"They came from Nundaco. Many people came to where I lived. They hit me with a rock in my face. Everything was full of blood, my face, and my nose. Then they decided to kidnap me." We sat in a small grey building in the town of San Isidro Vista Hermosa as Sara Hernandez Gonzales gave her testimony. Old and young, men and women, sat next to each other as babies cried and dogs barked outside. Eighteen community members took the afternoon off from the harsh sun of the fields to have their testimonies videotaped by a group of foreigners. One after another they sat down, introduced themselves and testified about the horrors they had experienced from the paramilitaries in the town of Santa Cruz Nundaco, a neighboring town just over the hill. Over four painful hours, this story of violence and impunity emerged.

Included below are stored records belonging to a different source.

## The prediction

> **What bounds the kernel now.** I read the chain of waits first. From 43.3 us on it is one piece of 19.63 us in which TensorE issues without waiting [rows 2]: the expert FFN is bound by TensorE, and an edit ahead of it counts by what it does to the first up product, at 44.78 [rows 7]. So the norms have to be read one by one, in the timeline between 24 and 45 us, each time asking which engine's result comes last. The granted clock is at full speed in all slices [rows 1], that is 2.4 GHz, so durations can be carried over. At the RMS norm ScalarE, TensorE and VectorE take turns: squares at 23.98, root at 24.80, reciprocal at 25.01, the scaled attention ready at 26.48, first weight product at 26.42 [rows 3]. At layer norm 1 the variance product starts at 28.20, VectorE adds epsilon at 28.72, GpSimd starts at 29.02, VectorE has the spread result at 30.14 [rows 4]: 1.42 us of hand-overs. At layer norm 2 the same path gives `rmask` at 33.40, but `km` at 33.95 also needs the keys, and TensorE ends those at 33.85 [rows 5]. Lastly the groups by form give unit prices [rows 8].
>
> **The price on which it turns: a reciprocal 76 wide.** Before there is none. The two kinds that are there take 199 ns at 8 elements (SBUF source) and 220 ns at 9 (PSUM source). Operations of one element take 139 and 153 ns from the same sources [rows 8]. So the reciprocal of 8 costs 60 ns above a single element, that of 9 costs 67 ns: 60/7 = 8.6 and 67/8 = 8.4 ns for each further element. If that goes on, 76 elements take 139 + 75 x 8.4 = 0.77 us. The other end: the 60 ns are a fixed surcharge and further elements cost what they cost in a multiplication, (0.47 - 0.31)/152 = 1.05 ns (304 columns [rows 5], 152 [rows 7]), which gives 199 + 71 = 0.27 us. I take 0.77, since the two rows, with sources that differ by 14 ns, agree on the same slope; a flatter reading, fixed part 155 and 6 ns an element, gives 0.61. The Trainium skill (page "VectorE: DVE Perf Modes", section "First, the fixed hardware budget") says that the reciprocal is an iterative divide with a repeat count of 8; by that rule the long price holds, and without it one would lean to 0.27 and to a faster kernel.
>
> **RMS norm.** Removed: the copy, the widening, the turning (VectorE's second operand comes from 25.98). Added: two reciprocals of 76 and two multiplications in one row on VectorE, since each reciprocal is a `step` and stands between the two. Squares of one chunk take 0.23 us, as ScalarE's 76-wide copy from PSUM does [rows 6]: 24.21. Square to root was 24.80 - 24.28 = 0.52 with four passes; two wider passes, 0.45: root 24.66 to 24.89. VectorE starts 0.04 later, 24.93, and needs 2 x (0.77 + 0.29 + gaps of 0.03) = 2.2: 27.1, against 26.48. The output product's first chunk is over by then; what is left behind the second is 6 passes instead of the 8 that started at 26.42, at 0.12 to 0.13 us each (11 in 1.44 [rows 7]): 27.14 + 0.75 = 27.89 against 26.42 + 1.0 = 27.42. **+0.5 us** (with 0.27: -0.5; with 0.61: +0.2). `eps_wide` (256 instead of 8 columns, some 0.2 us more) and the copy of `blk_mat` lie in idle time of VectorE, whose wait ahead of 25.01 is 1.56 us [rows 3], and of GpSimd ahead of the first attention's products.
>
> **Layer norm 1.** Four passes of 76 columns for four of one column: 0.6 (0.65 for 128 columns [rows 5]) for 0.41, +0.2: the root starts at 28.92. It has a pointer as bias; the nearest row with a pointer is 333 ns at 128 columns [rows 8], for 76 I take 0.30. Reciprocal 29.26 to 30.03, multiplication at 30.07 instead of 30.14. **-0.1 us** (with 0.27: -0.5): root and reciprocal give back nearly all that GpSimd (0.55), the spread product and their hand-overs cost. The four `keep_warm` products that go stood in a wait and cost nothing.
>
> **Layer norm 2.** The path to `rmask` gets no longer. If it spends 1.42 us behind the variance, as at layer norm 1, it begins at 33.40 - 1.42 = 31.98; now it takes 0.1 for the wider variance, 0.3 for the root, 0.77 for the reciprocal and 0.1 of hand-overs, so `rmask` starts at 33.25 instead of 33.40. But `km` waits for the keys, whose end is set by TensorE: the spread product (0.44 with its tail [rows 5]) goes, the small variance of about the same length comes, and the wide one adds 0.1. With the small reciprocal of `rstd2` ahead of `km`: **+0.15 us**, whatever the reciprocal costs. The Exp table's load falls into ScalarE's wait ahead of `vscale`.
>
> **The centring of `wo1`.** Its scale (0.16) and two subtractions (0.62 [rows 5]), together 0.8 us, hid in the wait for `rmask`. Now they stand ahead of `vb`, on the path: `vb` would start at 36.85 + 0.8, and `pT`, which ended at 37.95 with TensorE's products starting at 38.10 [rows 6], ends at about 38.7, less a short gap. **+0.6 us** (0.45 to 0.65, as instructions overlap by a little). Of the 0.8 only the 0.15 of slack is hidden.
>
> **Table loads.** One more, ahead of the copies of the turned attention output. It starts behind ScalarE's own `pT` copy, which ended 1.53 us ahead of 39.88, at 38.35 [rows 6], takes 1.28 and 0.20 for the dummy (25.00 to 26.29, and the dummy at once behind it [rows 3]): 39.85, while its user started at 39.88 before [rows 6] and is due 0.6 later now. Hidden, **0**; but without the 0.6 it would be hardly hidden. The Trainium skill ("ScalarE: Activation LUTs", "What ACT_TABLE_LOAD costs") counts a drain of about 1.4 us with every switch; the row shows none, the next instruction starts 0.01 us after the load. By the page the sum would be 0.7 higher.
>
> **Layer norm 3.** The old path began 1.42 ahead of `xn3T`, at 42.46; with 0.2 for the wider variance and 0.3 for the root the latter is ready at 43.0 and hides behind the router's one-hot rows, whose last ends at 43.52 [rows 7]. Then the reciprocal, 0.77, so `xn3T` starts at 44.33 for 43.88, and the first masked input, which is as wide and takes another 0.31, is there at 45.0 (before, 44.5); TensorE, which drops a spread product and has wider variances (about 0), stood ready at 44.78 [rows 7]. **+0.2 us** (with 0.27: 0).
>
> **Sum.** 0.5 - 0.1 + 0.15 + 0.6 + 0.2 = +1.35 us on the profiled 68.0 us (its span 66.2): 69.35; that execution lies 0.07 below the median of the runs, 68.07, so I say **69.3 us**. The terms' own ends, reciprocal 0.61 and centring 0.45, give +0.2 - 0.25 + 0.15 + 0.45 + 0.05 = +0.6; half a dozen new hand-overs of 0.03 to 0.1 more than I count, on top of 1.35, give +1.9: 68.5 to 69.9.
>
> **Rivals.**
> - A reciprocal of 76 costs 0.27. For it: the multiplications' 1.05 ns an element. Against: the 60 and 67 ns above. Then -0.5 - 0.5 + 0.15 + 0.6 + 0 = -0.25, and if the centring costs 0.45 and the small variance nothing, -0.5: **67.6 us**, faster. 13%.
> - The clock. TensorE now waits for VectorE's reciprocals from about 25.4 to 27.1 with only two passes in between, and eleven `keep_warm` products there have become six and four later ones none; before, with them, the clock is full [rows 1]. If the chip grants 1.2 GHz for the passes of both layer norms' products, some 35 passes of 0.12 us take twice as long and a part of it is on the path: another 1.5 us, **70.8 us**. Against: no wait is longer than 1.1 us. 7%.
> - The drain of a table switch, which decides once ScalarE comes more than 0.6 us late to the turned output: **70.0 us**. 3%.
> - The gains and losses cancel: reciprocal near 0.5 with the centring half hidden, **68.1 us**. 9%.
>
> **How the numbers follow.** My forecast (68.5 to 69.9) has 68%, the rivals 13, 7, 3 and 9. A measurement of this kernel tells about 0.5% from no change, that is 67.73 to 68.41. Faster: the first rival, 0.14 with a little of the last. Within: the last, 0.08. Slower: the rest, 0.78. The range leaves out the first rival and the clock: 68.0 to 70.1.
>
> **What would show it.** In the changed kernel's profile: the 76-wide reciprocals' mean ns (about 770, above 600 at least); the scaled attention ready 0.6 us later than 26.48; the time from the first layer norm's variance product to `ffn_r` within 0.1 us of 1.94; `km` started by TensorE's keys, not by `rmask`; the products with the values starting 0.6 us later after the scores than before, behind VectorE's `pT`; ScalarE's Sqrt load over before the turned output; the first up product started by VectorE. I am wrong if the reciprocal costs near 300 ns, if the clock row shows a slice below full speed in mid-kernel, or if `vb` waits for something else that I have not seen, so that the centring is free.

On July 4, 2005, at 3pm the municipal leader of the neighboring town of Santa Cruz Nundaco and a leader of the organization FNIC (The National Indigenous Farm-worker Front, a misleadingly named violent paramilitary organization) gathered a crowd of 500 people outside San Isidro Vista Hermosa. They entered the town carrying sticks, stones, machetes and firearms and shot at people with high-powered weapons as they marched into town. Three townspeople were injured from gunshot wounds, one of them a 7-year old child named Aldair Reyes Hernandez. By 5:30 p.m. the mob led by FNIC had attacked the town hall, taking out all the archives and documents, destroying the doors and throwing all the furniture into the street. After this first attack the mob continued its rampage destroying seven houses, a shop, and burning four cars. As community member Esperanza Reyes Santiago explained, "They burned all of the doors of my house, burned the doors to my shop. Basically they wreaked havoc, destroying my refrigerator and my child's bed. They made a huge mess of everything—the radio, television, clothes, everything. "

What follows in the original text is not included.